Чудо - стр. 8
4
Инвалид без обеих ног развернул во всю ширь свою могучую гармошку. Оказалась она особенной, необыкновенной, потому что на складках мехов была нарисована голая восточная женщина с веером в руке.
– Давай, Василиса, согрей, – сказал ей интимно инвалид и весело заиграл «Утро красит нежным светом…», правда, несколько фальшиво и сбиваясь с ритма.
– Ну и гармошка у тебя, дядя Антип, – раздумчиво произнесла Татьяна, стоявшая напротив. – Прелесть. Похабщина.
– Это музыка моя верная, – ответил инвалид, безбожно фальшивя.

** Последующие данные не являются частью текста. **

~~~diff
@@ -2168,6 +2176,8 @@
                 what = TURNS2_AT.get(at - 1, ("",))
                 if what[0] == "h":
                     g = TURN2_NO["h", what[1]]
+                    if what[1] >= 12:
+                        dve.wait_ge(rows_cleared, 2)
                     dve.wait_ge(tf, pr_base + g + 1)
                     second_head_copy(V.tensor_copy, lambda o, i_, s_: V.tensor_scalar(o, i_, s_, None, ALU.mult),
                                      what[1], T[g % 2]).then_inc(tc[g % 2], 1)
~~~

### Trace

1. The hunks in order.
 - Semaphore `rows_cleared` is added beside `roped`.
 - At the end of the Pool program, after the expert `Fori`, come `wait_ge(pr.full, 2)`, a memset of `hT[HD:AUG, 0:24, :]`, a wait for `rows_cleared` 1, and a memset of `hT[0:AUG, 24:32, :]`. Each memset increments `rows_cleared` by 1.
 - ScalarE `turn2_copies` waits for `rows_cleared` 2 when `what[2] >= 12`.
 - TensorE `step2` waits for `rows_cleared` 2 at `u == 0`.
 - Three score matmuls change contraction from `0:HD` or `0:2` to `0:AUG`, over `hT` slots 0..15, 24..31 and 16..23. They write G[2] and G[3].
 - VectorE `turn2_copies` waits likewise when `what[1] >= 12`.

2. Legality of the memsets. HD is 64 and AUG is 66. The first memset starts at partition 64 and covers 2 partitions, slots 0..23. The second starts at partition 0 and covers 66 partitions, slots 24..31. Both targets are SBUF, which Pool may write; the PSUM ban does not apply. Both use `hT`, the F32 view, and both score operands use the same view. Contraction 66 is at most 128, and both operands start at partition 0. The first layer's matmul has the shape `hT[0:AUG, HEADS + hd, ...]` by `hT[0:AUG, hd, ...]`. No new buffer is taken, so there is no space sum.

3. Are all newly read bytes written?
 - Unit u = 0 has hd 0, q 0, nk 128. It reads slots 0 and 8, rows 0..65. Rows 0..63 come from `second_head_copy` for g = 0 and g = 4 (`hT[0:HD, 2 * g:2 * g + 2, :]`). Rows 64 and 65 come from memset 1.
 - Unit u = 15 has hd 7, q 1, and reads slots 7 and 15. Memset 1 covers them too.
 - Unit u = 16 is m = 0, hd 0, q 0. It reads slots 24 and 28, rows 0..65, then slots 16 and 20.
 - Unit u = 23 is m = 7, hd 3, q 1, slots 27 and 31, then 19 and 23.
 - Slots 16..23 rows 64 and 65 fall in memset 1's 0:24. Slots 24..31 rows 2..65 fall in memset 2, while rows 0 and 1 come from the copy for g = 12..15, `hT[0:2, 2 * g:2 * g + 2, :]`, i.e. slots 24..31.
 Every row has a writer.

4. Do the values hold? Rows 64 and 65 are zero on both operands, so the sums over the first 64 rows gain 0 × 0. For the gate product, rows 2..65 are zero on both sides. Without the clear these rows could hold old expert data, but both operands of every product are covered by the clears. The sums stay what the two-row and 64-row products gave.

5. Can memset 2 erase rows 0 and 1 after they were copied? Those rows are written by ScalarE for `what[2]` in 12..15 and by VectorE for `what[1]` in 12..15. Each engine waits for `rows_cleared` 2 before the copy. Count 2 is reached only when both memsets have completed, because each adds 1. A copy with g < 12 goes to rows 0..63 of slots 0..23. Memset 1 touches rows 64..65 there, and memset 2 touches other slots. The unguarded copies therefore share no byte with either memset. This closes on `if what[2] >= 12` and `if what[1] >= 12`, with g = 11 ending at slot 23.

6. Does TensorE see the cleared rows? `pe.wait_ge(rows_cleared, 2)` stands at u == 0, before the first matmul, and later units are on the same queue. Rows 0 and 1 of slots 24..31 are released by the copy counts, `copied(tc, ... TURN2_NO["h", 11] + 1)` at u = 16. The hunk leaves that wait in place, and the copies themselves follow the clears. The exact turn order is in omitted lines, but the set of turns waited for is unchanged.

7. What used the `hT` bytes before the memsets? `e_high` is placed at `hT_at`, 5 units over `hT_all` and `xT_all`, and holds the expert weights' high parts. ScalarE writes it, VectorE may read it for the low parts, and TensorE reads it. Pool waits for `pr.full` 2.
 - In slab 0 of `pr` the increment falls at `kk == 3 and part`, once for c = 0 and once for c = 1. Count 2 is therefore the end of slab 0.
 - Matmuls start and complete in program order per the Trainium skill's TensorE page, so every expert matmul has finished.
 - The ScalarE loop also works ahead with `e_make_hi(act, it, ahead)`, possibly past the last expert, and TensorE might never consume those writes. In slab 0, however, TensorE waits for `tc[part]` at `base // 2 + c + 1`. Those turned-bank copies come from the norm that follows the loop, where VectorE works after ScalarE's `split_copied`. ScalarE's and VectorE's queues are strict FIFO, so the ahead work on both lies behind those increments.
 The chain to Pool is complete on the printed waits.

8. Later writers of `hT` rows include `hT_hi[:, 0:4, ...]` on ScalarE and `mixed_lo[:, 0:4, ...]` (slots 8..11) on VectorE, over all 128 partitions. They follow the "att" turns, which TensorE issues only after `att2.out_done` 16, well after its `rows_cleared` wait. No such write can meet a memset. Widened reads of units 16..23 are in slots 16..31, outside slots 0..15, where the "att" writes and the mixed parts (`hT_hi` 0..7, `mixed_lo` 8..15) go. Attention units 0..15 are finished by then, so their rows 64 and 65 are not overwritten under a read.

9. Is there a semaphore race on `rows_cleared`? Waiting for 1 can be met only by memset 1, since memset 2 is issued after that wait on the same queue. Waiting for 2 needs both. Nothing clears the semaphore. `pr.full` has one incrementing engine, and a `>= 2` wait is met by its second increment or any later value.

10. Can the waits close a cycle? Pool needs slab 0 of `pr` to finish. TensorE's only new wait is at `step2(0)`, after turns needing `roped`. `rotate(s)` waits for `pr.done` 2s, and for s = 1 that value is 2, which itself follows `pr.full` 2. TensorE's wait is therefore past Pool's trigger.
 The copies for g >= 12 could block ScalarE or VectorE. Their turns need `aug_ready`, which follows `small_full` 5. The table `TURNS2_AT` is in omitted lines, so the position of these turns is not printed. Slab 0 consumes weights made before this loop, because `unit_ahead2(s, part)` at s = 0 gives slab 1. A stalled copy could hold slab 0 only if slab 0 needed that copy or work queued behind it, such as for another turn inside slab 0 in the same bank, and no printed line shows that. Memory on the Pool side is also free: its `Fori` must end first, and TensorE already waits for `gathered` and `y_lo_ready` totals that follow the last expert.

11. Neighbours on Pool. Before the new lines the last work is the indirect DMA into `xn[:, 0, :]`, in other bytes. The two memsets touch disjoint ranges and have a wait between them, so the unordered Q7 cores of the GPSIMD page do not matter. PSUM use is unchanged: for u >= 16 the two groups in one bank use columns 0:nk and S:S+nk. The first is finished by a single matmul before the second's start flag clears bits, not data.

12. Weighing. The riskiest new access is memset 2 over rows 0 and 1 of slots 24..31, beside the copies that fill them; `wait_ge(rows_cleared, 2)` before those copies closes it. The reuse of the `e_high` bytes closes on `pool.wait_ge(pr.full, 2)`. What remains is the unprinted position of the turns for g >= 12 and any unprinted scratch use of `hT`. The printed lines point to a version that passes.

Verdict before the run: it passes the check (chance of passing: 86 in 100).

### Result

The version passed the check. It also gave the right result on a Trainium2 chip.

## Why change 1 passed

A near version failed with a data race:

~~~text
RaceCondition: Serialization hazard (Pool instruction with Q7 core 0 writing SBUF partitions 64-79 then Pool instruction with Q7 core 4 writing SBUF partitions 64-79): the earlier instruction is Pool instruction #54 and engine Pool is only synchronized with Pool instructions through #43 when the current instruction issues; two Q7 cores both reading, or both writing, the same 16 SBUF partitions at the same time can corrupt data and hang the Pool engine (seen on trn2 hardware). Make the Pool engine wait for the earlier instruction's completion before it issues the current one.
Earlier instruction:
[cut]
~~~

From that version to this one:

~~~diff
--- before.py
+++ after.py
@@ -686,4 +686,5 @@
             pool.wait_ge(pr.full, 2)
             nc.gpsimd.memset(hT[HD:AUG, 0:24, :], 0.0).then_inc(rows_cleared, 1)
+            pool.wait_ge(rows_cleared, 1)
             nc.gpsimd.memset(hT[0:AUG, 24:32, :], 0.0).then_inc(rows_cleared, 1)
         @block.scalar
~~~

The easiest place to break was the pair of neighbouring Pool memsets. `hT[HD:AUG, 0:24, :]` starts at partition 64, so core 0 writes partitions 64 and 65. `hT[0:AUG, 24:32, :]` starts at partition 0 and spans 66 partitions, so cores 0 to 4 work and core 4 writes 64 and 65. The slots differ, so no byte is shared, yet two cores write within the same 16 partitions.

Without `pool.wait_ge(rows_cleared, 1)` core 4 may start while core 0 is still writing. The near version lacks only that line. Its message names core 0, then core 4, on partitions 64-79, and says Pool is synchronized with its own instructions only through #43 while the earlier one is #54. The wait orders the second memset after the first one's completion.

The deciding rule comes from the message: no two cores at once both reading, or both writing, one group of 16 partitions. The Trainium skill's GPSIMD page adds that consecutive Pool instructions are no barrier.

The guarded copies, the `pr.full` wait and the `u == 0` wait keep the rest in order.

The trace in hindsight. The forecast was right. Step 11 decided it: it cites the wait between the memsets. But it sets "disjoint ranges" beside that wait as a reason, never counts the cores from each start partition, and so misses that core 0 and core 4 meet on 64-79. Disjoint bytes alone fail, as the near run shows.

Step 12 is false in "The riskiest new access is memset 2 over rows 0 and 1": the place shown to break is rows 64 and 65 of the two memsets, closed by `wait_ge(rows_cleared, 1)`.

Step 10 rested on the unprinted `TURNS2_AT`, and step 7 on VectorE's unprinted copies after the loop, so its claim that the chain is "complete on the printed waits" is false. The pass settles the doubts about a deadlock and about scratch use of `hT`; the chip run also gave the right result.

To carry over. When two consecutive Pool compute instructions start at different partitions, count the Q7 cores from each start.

– А ты, поди, и спишь с ней, с музыкой? – осведомился молодой человек за спиной у Таньки, который раскрывал деревянный круглый стол, ставя во внутрь его тяжелую перегородку.
– А тебе что, завидно?
– Не завидно. А интересно.
– Василиса от меня отдельно живет. В коробке, – объяснил инвалид, имея в виду голую женщину и не переставая играть. – А без коробки музыка портится.
Мускулы Таньки пришли в движение. Она топнула ножкой на высоком каблуке разок, второй… Прошлась, стуча подошвой, по периметру комнаты, сметая пыль из неподметенных углов и заставляя мышей внизу прижиматься друг к другу и прятаться. Швы на ее черных чулках натянулись, лодыжки стали твердыми, как кегли. Лицо пошло пятнами.
– Нет, – сказала она вдруг. – Не танцуется.
Остановилась посередине комнаты и с укором поглядела на инвалида.
– А я могу другое, – сказал тот. – «Амурские волны» и «Марш монтажников-высотников».
– Какой там марш, дядя Антип? – искренно возмутилась Танька. – Ты понимаешь, что у меня журналист будет? С области! С центральной газеты! А ты со своей голой музыкой будешь здесь трындеть!
– И хорошо, – не сдался тот. – Пусть он про мою голую музыку напишет, а не только про надои.
– Да что с тобой говорить, ты же во!.. – Танька постучала кулаком по деревянному косяку. – А сажайте его на печь, ребята!..
Двое здоровых парней подхватили дядю Антипа под белы рученьки и вырвали у него гармонь.
Он умудрился укусить одного из них, а второму плюнуть в глаза. Но это не помогло – инвалида забросили под самый потолок, на печь, а музыку уронили в углу, сделав бесхозной и мертвой.
– Василису отдайте, гады! – кричал он. – Музыку обрат верните!..
– Ничего не получишь, – ответила ему снизу Танька. – Василиса без тебя отдохнет. А водки ему дайте.
Тот, что раскладывал стол, плеснул в стакан «Московской» из пузатой бутылки с маленькой зеленой этикеткой и протянул инвалиду на печь. Тот залпом махнул стакан, занюхал рукой и вслух заплакал.
Все от его слез почему-то успокоились, а Татьяна заглянула за печку. Мать сидела в закутке, сжавшись и поблескивая глазами, похожая на худого пушистого зверька.